Of course other people noticed the blood. Some of the men and boys laughed and pointed. Some of the women gasped in horror and embarrassment and ran for shelter. Most people remained silent and kept walking, more interested in their own lives than in helping this woman with menstrual blood running down the back of her dress.
Oh God, I wondered if she was still bleeding and had left a trail of fresh blood behind her. Would she arrive at work in the morning and find the janitors scrubbing clean the carpet of her office? Would she have nightmares about birds swooping down to sip her blood from the sidewalk? Would she dream about hungry rats? And how long had she been bleeding? Did she start bleeding and staining her dress on her way to work? Had she been bleeding and staining her dress all day? Had she gone to lunch with her lover and stained the restaurant chair? Had she left evidence all over the city? How could she trust her friends and coworkers ever again? How could she walk through a city with so much blood staining her white dress and not be stopped by another human being? Would she lose her faith in people, in God, in goodness?
“Mom!” I cried and cried. “Mom! Mom!”
“I know! I know!” my mother screamed at me. She stopped the car but still could not find strength enough to open the door, run for the woman, and save her dignity.
“Mom!”
“I know!”
At that moment, an older woman ran a red light, steered her car across three lanes of traffic, and braked to a stop halfway onto the sidewalk. She exploded out of her car with a coat in her hands, wrapped it around the waist of the woman in the white dress, and rushed back to her car. The older woman ran another red light and drove away from the scene.

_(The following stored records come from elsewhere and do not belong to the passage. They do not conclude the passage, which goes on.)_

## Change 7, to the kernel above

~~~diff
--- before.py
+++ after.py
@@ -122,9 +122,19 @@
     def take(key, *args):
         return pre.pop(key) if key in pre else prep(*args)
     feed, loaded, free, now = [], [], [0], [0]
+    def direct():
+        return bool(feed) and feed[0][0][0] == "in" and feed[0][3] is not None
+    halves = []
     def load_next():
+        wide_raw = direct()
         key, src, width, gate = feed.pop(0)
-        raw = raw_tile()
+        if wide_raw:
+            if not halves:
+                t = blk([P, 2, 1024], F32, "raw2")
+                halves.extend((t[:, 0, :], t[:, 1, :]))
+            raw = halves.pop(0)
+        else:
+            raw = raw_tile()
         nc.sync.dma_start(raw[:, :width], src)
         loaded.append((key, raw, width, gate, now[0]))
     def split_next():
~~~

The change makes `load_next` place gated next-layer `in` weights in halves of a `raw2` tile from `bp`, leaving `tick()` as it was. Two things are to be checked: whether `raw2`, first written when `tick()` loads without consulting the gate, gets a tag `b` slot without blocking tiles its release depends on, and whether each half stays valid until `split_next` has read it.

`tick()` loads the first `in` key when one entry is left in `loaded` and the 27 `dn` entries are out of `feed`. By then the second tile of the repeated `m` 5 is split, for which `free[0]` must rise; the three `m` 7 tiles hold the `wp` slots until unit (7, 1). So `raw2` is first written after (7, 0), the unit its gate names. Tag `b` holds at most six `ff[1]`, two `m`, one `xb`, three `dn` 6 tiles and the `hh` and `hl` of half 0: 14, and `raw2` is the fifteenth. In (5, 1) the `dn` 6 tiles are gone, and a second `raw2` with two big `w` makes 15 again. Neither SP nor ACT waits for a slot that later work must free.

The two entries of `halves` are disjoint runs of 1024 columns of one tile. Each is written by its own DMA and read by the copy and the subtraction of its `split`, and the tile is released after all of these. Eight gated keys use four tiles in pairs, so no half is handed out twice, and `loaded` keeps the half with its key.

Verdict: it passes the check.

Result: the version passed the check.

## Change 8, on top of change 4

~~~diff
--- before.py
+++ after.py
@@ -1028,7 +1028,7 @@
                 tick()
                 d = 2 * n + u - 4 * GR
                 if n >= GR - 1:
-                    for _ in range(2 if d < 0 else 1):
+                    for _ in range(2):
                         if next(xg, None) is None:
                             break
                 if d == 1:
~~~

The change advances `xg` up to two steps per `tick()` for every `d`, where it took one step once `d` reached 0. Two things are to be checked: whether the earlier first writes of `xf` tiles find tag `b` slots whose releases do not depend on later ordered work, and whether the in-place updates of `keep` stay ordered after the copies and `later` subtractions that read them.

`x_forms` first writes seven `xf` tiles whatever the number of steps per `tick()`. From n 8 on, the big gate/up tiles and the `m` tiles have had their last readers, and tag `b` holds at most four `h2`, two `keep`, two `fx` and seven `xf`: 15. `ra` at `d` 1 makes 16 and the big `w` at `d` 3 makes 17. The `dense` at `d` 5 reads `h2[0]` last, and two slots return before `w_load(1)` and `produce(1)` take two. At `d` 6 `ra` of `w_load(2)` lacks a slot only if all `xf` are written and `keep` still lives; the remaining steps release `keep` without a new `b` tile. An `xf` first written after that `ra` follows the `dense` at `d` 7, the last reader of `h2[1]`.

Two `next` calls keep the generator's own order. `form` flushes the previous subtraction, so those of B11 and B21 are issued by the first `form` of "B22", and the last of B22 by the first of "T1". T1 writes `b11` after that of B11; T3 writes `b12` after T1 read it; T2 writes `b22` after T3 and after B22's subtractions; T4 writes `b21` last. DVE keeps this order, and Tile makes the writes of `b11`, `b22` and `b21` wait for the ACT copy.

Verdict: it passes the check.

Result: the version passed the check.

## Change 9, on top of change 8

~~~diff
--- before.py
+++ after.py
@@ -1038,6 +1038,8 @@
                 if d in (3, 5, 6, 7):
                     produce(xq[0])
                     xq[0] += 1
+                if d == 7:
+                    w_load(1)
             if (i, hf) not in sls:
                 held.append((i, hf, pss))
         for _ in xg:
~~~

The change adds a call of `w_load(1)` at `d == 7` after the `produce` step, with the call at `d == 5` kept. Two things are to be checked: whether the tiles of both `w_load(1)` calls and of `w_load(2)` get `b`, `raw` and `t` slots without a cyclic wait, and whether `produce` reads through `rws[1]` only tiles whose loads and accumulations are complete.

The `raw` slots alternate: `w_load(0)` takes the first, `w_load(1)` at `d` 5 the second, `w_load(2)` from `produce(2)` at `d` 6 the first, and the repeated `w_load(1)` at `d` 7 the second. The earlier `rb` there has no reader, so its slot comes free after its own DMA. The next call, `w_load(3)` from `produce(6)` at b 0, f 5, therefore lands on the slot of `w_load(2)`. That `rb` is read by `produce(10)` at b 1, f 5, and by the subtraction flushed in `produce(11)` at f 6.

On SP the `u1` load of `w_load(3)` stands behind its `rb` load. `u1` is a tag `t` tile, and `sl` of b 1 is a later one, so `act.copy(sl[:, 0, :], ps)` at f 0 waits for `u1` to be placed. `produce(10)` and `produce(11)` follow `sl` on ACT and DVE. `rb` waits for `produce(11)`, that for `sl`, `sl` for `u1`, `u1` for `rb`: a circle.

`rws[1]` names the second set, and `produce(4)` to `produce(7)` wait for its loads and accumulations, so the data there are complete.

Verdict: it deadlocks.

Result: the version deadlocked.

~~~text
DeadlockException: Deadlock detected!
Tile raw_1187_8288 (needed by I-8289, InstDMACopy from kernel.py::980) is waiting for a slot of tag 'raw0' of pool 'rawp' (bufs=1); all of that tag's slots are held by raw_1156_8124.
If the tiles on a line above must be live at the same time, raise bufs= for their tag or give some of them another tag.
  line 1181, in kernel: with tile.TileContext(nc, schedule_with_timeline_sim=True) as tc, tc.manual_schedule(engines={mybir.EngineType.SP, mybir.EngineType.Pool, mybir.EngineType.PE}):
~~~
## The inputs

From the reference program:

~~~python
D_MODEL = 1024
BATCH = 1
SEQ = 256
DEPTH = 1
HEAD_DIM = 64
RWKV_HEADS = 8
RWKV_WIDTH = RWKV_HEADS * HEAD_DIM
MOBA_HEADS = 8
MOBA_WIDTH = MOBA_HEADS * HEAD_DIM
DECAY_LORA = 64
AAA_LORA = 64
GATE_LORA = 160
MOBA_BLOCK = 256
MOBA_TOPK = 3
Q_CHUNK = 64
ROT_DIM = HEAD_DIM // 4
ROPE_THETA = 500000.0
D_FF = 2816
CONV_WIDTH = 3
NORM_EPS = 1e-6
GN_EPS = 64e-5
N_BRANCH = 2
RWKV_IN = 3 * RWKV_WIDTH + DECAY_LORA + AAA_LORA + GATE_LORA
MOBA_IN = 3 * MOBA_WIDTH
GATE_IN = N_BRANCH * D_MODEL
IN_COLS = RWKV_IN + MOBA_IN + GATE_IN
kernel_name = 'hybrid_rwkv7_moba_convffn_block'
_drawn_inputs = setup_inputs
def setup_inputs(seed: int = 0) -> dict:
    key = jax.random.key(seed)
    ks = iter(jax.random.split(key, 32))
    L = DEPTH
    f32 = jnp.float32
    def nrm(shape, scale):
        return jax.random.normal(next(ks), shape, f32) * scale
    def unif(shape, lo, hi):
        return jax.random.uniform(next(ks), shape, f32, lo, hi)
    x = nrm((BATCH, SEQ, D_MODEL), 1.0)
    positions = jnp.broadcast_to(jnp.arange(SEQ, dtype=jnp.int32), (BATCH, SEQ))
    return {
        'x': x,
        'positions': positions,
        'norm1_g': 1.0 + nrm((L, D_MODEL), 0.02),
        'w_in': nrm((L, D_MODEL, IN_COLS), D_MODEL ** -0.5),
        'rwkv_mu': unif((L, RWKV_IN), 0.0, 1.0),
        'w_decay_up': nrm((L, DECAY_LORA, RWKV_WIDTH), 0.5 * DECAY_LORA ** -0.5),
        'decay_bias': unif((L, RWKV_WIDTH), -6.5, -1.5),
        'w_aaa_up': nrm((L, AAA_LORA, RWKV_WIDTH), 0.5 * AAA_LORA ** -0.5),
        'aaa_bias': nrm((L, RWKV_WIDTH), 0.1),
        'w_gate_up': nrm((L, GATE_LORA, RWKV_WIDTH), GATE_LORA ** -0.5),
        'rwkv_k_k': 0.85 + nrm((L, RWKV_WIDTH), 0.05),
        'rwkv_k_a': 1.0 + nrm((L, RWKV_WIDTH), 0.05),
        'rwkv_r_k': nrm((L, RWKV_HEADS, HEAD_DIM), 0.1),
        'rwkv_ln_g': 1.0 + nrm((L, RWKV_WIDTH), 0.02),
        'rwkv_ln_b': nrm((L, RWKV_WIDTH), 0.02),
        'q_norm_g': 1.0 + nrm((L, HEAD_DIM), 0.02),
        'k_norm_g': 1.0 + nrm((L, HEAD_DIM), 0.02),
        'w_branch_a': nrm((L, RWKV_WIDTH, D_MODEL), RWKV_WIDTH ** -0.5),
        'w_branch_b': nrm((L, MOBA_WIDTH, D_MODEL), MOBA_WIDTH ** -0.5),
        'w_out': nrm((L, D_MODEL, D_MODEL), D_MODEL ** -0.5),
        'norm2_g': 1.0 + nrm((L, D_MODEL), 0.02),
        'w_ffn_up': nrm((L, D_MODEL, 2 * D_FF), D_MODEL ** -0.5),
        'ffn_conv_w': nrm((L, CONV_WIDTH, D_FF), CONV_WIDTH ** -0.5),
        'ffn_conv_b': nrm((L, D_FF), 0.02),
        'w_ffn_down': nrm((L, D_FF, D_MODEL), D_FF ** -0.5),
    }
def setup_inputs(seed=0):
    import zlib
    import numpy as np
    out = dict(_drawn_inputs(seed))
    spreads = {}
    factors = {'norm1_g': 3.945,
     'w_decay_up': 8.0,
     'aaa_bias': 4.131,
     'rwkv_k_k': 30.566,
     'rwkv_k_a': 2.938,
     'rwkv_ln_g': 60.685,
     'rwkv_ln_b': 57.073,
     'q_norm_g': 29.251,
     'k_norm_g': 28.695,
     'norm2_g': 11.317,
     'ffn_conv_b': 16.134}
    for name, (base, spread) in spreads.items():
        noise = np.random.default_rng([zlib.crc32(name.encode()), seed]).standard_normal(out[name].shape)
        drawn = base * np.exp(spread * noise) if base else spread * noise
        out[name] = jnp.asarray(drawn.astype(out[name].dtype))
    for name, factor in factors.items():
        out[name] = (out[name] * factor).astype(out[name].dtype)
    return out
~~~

“Mom!” I shouted. I grabbed her arm, leaving a bruise that took two weeks to heal, and pulled her toward me. “Do something!” I shouted at her.
“I know!” my mother screamed and slapped me. “I know!” she screamed and slapped me once more and cut my face with her ring. She slapped me a third time, cutting me again, and she hugged me close and wept. I wept with her. We wept together while the city moved all around us, while one woman led another woman to safety.
My mother and I have loved and failed each other, and we keep on loving and failing each other, and one of us will eventually bury the other, and the survivor will burn down the church with grief’s hungry fire.